Vivir es correr riesgos

»Y si te cuento de mi familia… vive en un constante sobresalto, piensa en los posibles accidentes del tráfico, pero no se preocupa   porque sabe que soy responsable. A ella lo que más la inquieta es la propia población, no logra olvidar cuántos ataques agresivos han recibido los choferes, cuántos han sido cortados y cuántos, por desgracia, no tuvieron tiempo de despedirse. Hoy estoy vivo, ¿mañana?. Su mirada se perdió en el horizonte para ocultar, tal vez, la angustia de sus ojos: “Mañana  tengo que trabajar, ese es mi lema”.

Y mientras esperaba el cambio de luz del semáforo, dijo que todo pasajero casi se convierte en enemigo justo cuando se monta a la guagua. Si está en la parada, es un amigo: “Imagínese usted en un ómnibus rodeado de contrarios y sin poder oír música, porque las bocinas ya han pasado a la historia, son esos los momentos en los que pienso si vale la pena tanto esfuerzo, y quisiera estar junto a mi familia, sobre todo al lado de mi esposa”.

Entre el bullicio de la gente y el humo del tránsito, se oyeron las palabras de Emilio y revolucionaron a las féminas de la guagua: “No, qué va, jamás he intentado seducir a pasajera alguna, ¡yo soy hombre de una sola mujer!”

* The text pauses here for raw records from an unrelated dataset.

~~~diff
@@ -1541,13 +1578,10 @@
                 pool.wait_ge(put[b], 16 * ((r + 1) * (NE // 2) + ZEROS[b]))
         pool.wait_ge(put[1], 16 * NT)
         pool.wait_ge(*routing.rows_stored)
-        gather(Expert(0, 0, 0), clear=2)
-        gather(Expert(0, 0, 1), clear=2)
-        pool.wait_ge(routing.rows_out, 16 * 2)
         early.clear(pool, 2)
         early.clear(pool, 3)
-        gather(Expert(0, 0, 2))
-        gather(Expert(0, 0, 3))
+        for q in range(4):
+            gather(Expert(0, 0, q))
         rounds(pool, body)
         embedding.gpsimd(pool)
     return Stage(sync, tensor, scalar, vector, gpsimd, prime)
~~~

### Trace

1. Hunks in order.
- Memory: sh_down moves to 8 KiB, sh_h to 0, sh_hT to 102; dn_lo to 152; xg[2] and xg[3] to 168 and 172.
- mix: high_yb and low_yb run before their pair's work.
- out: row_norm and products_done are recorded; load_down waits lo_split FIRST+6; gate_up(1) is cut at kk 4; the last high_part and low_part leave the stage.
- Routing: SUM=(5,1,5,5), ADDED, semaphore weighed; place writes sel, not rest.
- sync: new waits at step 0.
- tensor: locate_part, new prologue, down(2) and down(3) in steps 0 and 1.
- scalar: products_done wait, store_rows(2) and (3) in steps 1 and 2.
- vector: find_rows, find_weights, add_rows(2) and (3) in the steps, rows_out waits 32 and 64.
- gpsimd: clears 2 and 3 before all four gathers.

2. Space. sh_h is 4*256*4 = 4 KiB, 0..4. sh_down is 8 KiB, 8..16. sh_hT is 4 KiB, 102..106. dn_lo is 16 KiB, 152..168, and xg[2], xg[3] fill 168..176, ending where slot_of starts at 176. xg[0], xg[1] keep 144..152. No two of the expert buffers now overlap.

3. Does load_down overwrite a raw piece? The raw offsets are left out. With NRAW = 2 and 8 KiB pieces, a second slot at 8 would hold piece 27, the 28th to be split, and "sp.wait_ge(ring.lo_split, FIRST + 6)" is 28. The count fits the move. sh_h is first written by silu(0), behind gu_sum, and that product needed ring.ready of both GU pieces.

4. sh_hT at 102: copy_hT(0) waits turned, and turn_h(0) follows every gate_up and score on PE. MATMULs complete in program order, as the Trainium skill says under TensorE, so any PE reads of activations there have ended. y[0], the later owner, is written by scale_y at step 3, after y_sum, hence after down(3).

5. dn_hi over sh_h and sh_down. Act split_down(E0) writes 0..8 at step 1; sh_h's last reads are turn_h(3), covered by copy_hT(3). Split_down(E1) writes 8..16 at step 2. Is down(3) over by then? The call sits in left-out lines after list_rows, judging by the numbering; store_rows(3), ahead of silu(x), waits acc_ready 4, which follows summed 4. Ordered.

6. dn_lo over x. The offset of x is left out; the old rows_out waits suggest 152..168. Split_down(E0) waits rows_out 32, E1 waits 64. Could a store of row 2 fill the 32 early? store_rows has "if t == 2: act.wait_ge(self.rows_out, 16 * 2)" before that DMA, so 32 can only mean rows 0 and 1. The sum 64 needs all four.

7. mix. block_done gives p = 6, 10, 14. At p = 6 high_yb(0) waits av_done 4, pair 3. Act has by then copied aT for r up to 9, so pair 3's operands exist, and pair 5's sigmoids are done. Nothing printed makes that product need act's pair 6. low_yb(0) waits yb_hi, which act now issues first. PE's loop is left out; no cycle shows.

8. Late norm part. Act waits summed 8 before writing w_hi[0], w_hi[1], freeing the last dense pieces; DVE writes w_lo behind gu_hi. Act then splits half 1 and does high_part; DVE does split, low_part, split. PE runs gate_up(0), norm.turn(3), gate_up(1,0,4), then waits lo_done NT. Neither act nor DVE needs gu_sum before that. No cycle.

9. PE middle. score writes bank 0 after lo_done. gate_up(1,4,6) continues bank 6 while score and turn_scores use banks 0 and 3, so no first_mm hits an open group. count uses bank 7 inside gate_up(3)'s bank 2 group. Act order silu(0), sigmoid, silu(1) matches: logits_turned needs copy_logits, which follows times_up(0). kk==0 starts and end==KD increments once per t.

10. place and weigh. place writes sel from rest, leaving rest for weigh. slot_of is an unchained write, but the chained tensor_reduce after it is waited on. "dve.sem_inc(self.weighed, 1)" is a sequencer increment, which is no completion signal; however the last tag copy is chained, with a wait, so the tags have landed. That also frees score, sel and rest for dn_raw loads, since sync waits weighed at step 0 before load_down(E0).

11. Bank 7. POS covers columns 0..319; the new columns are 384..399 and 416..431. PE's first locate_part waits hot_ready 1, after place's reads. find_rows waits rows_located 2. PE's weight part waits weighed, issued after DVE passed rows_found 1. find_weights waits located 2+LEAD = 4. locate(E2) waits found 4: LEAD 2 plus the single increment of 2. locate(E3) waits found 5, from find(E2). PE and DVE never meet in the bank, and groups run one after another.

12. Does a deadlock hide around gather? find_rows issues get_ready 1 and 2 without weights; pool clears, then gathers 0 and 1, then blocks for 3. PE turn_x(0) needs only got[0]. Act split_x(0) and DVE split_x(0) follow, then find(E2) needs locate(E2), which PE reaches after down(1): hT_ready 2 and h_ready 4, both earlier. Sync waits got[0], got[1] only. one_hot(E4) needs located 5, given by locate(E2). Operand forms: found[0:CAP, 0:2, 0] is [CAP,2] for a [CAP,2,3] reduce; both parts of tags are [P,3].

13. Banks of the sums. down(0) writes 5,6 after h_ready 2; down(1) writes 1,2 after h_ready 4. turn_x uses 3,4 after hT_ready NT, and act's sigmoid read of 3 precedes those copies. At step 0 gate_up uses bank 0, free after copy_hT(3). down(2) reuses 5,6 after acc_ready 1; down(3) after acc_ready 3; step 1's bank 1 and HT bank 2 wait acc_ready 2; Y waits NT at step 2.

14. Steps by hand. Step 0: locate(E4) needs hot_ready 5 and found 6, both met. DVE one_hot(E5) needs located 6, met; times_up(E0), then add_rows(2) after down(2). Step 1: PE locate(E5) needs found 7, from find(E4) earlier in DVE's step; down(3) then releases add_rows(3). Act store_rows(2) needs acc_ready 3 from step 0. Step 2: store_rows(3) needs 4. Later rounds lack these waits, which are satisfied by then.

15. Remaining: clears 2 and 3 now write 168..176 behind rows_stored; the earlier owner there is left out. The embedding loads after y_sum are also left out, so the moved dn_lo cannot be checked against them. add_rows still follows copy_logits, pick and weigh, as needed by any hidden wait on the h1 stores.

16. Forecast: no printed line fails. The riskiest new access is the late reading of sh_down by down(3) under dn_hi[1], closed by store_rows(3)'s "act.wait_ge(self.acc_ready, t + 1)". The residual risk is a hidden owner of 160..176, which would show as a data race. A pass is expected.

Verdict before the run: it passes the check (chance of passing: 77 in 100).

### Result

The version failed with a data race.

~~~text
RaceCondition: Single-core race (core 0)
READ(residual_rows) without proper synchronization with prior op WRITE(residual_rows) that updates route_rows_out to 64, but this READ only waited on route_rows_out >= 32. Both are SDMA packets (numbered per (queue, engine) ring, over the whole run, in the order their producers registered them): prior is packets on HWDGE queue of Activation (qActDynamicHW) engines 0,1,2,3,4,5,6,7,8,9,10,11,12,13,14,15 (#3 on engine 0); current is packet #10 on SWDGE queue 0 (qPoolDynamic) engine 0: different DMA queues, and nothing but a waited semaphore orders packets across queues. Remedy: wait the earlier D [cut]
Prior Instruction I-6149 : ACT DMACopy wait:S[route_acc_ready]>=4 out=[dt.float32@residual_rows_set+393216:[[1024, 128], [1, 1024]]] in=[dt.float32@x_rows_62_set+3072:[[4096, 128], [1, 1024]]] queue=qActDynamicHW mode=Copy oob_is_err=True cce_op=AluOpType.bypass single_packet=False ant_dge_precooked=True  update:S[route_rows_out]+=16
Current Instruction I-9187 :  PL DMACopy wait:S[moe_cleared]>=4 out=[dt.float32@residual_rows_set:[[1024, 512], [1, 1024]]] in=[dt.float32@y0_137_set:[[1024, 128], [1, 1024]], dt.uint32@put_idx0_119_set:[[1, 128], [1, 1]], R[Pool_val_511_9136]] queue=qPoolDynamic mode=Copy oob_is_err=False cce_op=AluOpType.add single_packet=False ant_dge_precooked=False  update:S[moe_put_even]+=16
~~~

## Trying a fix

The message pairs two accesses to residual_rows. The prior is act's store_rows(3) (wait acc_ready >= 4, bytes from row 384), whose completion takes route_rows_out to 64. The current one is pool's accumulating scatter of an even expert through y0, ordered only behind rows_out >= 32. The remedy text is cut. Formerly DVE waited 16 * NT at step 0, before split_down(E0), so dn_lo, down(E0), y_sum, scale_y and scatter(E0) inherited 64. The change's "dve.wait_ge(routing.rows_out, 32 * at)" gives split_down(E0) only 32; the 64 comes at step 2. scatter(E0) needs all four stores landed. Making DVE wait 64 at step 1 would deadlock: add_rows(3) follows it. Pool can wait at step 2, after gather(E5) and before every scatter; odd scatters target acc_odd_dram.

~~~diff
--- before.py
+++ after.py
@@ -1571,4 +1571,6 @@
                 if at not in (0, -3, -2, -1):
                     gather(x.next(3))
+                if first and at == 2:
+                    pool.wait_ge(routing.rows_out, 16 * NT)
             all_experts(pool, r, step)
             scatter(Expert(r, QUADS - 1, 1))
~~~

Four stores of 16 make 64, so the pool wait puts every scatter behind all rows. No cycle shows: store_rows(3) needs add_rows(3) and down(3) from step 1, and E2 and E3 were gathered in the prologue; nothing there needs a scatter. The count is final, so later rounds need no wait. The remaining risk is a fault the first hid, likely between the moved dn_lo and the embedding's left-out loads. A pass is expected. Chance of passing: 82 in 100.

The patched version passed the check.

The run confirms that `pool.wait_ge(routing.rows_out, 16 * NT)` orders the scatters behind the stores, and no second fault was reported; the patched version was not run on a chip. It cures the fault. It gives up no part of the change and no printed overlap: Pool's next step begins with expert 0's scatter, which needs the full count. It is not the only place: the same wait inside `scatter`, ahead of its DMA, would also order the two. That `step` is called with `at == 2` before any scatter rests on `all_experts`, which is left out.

Pie de foto: Emilio Dustet Oramas, chofer de P1, de San Miguel del Padrón al Vedado.

Ficha Técnica:

Objetivo Central: Homenajear a los choferes cubanos mediante el entrevistado.

Objetivos Colaterales: Realizar un acercamiento a la personalidad de Emilio para mostrar sus valores.

Tipo de entrevista:
Por los participantes: Individual.
Por su forma: De citas.
Por su contenido: De personalidad.
Por el canal que se obtuvo: Cara a cara

Tipo de título: Genérico.
Tipo de entrada: Descriptiva.
Tipo de cuerpo: De citas.
Tipo de conclusión: De comentario del entrevistado.
Tipo de fuentes: Directa, no documental, primaria.